'Operation Not Forgotten' hopes to make us remember
Sigma Phi Epsilon fraternity house makes ribbons, plants flags in honor of ‘the fallen’
There are many ways in which we honor the sacrifices made by our veterans over Memorial Day weekend.
They generally include special observances at area cemeteries and gatherings at community parks, among others, and are usually staged by veteran’s groups.
Students at Eastern Washington University’s Sigma Phi Epsilon fraternity engaged in the effort for the first of what they hope will be a regular and ongoing tribute with “Operation Not Forgotten.”
“In honor of Memorial Day we just wanted to give thanks to the fallen service members who have given us the freedom to be here today,” fraternity spokesman Kyle Dodson said.
The house has residents who are currently serving in the Army and Marine Corps Reserve and the National Guard, Dodson said. House members thought this was the right way, and time, to raise awareness in the community that Memorial Day is not just a regular day away from work but that people have sacrificed for it.

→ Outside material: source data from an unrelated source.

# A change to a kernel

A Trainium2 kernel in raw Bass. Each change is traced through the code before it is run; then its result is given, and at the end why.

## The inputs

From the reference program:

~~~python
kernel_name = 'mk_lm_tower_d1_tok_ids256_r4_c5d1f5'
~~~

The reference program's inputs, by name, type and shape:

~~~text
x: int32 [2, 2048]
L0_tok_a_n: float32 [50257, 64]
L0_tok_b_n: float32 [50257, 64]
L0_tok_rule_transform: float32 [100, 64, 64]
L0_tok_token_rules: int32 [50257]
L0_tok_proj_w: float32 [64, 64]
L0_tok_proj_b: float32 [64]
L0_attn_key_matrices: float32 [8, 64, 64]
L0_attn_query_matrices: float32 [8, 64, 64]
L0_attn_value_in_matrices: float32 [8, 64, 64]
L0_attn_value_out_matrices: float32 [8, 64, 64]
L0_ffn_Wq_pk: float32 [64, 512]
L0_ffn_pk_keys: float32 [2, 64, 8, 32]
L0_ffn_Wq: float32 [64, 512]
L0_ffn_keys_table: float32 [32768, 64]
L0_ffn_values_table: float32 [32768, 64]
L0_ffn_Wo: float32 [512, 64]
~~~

“So far it’s been a success and everyone likes it so I think it’s a new tradition we stumbled on,” Dodson said.
The effort included making 6,805 red, white and blue ribbons to commemorate each individual soldier that has fallen in Operation Enduring Freedom and Operation Iraqi Freedom, fraternity member and one of the event organizers, Hunter Ringsage said.

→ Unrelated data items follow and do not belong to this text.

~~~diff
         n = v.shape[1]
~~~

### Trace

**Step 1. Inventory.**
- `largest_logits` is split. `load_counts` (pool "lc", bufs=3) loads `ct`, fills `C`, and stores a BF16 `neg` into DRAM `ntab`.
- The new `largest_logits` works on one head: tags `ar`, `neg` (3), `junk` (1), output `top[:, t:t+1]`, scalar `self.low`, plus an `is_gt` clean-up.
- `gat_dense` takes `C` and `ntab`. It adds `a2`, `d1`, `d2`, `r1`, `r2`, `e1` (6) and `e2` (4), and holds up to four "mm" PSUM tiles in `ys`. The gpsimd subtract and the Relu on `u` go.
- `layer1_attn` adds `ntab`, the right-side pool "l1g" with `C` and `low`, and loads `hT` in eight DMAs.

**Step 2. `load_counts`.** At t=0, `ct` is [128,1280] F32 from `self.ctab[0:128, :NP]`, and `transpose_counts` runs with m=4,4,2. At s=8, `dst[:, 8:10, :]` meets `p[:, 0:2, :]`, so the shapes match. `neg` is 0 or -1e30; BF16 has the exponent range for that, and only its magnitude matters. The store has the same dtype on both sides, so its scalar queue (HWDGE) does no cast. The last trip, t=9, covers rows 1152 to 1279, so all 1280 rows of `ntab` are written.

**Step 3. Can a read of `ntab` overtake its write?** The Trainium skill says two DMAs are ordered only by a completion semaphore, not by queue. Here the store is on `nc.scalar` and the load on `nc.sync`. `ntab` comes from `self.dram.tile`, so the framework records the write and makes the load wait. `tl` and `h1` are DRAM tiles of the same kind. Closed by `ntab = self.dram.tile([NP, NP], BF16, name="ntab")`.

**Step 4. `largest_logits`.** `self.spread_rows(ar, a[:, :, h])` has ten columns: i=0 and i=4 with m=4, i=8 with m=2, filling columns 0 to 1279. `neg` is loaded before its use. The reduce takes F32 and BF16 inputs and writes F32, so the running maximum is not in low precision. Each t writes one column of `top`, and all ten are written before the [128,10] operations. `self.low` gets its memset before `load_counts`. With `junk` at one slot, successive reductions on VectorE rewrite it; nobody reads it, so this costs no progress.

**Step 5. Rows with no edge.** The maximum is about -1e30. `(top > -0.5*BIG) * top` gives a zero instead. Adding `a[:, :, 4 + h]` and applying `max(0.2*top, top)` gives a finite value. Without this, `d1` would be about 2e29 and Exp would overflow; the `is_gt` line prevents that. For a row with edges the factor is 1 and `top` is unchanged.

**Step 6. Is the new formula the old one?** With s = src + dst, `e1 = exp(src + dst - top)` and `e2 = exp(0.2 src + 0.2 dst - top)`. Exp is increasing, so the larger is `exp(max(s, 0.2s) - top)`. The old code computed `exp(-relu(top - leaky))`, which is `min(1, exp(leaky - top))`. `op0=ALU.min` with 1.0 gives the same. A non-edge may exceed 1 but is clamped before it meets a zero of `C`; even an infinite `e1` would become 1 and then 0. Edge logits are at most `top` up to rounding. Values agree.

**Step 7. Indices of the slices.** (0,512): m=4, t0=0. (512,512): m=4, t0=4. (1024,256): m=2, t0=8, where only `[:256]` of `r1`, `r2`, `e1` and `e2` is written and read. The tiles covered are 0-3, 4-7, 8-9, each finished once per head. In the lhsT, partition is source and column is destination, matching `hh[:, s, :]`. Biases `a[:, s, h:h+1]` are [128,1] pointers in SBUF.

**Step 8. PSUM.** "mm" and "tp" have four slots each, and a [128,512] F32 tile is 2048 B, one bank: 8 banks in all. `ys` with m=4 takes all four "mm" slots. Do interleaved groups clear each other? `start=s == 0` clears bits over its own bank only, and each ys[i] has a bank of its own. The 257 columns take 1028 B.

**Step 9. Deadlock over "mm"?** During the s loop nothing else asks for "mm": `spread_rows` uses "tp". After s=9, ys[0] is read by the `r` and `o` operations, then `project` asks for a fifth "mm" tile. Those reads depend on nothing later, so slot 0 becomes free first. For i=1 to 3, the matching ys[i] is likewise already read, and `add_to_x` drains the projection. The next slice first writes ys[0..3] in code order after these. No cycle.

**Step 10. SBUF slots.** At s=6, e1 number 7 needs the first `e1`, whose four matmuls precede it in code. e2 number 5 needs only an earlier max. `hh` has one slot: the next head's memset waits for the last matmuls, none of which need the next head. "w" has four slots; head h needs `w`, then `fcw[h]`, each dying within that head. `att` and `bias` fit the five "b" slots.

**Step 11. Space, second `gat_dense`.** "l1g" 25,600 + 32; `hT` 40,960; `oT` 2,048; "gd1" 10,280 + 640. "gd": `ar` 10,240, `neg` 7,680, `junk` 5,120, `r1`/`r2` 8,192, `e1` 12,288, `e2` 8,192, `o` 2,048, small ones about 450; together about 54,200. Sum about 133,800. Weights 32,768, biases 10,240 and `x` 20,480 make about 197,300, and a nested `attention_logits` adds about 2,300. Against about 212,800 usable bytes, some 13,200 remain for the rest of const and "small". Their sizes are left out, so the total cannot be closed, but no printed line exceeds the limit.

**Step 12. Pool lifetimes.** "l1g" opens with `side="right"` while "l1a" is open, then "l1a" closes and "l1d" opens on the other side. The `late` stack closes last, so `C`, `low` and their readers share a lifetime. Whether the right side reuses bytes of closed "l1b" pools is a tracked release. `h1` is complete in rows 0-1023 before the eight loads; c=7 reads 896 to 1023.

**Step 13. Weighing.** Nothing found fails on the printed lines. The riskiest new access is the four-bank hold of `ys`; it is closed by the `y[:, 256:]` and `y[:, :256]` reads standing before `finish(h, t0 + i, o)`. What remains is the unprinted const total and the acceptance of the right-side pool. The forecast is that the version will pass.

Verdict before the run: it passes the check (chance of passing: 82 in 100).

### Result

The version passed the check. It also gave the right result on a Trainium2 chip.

“Overall on campus, everyone has been accepting,” Dodson said.
A second and very noticeable part of the observance was the placing of 148 American flags on the front lawn of the fraternity. The flags indicate the number of Washington state residents who had died in wars in Afghanistan and Iraq, Ringsage said.
“We have a very patriotic house, we’ve done the haunted house before,” Ringsage said. All proceeds from that activity went to the Wounded Warrior Project.
Besides distributing ribbons across the EWU campus and throughout the community, the Cheney School District took 500 last Friday to distribute.
The reaction to Operation Not Forgotten has been positive, but when asked, Dodson said, “It’s funny you say that, we set out the flags at 5 a.m., but earlier, about 2 a.m. someone came by the house and littered the grounds with bags of newspaper clippings.”